Het element van de wreedheid in de erotische aandoeningen van de vrouwelijke psyche komt in de litteratuur herhaaldelijk voor. Het hoofd van Johannes moest telkens weer ten offer gebracht worden. En als het niet zóó erg is, dan is het toch dikwijls een tergend wreed spel.
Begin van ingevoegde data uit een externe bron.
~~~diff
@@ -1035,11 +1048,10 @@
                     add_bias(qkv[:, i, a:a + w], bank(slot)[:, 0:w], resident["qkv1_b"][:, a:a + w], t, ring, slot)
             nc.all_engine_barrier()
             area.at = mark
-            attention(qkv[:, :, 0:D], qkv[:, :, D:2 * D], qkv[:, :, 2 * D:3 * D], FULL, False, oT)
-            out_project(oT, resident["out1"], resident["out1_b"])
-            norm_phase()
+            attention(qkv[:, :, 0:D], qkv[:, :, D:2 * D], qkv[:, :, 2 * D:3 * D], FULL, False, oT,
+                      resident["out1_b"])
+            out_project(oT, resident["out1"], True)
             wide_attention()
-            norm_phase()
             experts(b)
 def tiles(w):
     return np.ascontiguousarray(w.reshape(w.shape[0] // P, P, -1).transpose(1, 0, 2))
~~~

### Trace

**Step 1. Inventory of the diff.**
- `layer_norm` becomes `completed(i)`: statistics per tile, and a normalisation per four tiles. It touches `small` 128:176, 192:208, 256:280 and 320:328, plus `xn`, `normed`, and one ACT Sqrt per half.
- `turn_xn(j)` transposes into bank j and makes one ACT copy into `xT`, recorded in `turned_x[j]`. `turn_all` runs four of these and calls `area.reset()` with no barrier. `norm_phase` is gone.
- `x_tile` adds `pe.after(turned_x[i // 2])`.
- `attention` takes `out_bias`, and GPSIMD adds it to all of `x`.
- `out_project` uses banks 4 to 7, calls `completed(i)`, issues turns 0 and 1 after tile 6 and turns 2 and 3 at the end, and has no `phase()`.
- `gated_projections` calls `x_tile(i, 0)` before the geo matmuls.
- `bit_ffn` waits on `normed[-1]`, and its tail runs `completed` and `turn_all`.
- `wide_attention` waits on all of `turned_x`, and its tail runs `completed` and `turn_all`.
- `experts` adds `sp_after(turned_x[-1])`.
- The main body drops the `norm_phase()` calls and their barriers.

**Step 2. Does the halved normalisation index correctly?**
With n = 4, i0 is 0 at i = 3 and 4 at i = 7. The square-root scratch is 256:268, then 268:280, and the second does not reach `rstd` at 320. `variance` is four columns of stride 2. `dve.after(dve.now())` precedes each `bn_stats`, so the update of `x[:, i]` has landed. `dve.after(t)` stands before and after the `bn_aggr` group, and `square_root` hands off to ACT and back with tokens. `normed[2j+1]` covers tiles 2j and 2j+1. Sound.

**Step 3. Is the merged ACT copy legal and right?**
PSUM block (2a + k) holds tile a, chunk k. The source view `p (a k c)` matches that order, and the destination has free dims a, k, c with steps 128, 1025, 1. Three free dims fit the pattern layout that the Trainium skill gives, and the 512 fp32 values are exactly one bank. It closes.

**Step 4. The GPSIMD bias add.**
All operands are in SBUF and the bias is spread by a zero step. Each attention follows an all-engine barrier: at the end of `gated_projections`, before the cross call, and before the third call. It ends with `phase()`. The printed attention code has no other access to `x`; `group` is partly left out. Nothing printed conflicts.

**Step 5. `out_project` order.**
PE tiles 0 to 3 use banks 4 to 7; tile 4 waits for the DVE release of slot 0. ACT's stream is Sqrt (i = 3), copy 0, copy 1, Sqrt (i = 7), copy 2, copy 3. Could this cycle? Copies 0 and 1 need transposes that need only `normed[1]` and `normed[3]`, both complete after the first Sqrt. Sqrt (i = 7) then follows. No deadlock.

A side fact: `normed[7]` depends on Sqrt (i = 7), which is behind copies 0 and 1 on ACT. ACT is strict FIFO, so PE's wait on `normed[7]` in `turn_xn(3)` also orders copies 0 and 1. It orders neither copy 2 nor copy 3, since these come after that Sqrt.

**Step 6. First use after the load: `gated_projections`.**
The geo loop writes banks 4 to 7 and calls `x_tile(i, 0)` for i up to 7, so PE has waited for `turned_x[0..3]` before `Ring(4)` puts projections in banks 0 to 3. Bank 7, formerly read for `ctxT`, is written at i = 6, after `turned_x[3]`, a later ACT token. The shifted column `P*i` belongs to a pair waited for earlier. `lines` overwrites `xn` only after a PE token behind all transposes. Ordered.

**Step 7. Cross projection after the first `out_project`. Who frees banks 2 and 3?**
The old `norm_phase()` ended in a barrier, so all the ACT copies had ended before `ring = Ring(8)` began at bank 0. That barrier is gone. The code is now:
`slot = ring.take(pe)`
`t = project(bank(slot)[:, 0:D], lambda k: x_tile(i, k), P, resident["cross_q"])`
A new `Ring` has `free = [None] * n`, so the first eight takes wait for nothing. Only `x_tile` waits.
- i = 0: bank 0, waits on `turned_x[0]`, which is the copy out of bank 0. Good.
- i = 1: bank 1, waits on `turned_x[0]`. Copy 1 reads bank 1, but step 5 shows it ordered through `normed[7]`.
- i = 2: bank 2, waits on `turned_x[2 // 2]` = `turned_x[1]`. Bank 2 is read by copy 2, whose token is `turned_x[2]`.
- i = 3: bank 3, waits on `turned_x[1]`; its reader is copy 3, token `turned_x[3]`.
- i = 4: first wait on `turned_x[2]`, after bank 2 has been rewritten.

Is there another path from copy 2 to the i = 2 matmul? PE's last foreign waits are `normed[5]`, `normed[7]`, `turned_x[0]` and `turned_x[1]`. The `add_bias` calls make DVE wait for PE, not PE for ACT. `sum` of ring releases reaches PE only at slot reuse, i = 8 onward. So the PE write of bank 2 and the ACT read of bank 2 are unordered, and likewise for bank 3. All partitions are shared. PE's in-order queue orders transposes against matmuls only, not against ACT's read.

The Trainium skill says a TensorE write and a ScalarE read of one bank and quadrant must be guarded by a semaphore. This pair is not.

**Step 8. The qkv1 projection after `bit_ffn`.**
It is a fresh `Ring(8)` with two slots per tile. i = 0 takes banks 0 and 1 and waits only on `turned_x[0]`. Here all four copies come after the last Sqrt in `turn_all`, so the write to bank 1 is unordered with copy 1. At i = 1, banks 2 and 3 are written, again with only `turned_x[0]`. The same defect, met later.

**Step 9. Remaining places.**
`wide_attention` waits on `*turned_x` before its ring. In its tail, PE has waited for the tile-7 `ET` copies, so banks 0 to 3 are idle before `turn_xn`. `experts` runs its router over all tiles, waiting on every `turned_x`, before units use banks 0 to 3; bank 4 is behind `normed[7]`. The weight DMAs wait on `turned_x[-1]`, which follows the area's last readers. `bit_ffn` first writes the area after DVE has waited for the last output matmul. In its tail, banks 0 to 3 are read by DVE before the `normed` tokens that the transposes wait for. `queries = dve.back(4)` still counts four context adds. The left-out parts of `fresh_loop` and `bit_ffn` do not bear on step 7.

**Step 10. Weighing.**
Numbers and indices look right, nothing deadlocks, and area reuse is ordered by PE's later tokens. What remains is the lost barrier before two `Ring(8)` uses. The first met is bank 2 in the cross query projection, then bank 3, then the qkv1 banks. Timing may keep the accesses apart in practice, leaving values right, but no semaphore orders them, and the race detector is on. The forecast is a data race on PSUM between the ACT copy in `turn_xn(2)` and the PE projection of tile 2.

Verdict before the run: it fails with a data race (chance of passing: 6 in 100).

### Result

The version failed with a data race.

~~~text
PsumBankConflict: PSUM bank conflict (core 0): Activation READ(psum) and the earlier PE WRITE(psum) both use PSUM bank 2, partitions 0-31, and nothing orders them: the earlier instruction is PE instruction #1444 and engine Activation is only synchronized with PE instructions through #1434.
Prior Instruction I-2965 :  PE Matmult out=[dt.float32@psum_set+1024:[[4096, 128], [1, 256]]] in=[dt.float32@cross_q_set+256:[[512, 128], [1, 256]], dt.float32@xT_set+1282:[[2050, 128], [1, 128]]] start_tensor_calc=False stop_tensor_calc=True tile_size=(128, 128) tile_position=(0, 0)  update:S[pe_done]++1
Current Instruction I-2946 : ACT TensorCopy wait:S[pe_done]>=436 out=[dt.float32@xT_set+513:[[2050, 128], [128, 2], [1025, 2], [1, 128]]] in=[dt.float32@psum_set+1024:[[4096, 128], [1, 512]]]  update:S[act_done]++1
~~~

Zoo bijvoorbeeld in ‘Hartstocht’ van Jeanne Reyneke van Stuwe, wellicht niet haar gaafste, maar volgens mijn oordeel toch haar beste roman, waarin de geraffineerde erotische vrouw den man aanhoudend met den appel lokt en dien telkens prikkelend achter den rug houdt, als hij meent hem te kunnen grijpen.
Veroveren - bezitten - versmaden - en toch uitsluitend voor zichzelf willen behouden: dat is weer een andere drift in de vrouwelijke psyche, markant geteekend door Alie Smeding in haar roman ‘De Zondaar’. De vrouw, die zich aan haar verloofde geeft, alsof zij getrouwd waren; die in haar huwelijk de physieke vereeniging weerstreeft, blijkbaar uit een gril van ‘reinheids’-bevlieging, en daarna, als de man geen toenaderng met haar meer zoekt, omdat hij elders bevrediging vindt, naar den dokter gaat om raad te vragen, hoe zij hem weer terug zal kunnen krijgen.
Het onweerstaanbare verlangen naar de bevrediging van de erotische aandoeningen en de volle bereidheid tot alles, wat daartoe leiden kan, gepaard echter met een onoverwinnelijke vrees voor dat eene, ‘het uiterste’, zien we suggestief beschreven o.a. in ‘Stille Kracht’ van Couperus en in ‘Het lichtende Strand’ van Gerard van Hulzen.